***** Provided records
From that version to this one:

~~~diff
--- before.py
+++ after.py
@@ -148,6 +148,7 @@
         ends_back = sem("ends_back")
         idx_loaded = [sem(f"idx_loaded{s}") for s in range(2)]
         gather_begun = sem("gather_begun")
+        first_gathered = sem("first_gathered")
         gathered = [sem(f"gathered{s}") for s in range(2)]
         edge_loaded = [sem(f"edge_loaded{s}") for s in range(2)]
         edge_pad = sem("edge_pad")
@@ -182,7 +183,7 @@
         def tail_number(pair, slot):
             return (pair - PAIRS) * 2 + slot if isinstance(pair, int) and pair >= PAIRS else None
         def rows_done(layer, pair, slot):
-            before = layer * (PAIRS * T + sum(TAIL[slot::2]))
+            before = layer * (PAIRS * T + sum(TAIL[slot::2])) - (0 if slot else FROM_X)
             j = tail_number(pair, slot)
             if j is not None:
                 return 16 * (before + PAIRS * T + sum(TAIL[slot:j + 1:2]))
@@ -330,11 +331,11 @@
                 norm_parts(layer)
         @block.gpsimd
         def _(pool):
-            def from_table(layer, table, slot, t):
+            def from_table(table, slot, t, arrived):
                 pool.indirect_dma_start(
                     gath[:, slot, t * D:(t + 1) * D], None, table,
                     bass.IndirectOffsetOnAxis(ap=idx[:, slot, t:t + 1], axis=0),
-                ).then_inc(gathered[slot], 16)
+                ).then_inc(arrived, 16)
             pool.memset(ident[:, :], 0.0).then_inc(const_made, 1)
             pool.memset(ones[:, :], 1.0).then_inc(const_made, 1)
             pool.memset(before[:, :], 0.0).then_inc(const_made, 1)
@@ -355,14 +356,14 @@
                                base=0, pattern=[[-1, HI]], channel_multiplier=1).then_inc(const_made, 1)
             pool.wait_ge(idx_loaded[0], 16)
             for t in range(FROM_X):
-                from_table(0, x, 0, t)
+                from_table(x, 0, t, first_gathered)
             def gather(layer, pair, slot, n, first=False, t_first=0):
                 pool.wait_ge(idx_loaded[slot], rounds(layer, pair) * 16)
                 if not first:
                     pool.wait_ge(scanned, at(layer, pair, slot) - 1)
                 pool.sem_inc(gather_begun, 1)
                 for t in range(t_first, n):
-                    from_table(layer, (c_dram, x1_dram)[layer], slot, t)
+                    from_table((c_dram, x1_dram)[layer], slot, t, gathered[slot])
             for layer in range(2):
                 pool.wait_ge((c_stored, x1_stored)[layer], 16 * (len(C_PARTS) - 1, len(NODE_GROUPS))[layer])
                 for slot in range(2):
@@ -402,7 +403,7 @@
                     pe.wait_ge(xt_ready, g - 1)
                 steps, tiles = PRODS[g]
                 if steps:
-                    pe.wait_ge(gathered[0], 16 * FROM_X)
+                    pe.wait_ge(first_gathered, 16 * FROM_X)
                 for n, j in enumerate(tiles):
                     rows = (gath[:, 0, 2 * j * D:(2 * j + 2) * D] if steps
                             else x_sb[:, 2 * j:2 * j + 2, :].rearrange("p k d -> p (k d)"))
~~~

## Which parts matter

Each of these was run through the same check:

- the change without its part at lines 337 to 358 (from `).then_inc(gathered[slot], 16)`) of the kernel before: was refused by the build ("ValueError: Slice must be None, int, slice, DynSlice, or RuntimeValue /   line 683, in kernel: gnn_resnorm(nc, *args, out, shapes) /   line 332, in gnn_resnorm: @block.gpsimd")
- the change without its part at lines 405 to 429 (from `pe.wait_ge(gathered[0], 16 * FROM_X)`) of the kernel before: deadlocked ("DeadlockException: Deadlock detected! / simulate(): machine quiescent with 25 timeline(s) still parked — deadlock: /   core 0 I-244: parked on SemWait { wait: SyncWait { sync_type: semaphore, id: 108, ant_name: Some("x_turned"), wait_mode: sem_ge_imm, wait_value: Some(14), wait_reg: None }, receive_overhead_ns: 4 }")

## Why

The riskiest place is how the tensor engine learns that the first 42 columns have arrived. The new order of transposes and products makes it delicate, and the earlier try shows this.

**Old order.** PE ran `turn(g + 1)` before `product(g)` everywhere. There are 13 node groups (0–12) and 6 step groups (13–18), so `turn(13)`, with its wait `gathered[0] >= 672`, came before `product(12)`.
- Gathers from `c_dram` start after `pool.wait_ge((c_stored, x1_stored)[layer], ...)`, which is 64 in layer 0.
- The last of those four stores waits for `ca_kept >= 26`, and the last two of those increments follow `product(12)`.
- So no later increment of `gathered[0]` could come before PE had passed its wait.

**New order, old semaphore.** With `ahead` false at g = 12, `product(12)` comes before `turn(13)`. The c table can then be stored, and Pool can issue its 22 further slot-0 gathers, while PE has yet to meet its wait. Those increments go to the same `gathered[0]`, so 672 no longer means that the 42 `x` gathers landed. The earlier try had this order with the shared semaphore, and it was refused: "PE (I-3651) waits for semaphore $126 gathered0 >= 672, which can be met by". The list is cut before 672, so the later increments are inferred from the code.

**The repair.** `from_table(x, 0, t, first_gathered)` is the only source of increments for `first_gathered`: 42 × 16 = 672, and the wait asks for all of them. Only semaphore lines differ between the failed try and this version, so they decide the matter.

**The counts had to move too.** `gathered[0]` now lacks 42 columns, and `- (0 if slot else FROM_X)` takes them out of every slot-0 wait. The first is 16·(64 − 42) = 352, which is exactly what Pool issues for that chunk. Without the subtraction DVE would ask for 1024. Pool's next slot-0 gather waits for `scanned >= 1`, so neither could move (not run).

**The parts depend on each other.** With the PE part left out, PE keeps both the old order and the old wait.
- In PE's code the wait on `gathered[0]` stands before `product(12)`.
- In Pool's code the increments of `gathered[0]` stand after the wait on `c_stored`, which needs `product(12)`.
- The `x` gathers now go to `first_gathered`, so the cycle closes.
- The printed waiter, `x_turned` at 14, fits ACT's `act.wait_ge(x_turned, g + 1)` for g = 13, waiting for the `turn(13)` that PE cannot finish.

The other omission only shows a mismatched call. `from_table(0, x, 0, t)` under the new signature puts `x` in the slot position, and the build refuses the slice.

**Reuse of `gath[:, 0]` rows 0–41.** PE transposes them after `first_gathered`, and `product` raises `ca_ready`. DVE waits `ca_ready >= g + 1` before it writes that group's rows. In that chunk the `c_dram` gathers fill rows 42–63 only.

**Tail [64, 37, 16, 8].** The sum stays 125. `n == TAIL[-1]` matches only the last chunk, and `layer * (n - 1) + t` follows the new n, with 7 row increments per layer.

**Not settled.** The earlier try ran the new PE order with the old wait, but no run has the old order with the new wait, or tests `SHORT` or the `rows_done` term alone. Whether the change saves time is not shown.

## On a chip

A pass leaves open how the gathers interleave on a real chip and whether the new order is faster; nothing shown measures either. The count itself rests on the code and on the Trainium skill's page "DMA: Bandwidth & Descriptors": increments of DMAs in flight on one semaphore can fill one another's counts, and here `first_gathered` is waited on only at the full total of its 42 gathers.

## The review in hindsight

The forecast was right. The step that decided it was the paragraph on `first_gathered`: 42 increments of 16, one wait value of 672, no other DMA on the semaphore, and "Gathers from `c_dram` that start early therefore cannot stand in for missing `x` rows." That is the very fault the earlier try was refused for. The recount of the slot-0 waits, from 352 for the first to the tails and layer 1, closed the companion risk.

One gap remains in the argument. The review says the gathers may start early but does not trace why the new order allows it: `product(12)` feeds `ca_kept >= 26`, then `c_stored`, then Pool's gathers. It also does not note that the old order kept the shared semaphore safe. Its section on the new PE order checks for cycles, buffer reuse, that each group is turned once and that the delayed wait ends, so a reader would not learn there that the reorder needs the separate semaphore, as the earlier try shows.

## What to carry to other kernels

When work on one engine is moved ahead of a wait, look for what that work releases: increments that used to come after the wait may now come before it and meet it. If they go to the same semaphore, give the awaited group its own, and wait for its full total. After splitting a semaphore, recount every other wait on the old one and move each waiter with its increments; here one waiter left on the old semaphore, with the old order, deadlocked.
**********
**Task item**
Show all lines from the data above in which the word "last" appears.

**The completed task**
- The last of those four stores waits for `ca_kept >= 26`, and the last two of those increments follow `product(12)`.
**Tail [64, 37, 16, 8].** The sum stays 125. `n == TAIL[-1]` matches only the last chunk, and `layer * (n - 1) + t` follows the new n, with 7 row increments per layer.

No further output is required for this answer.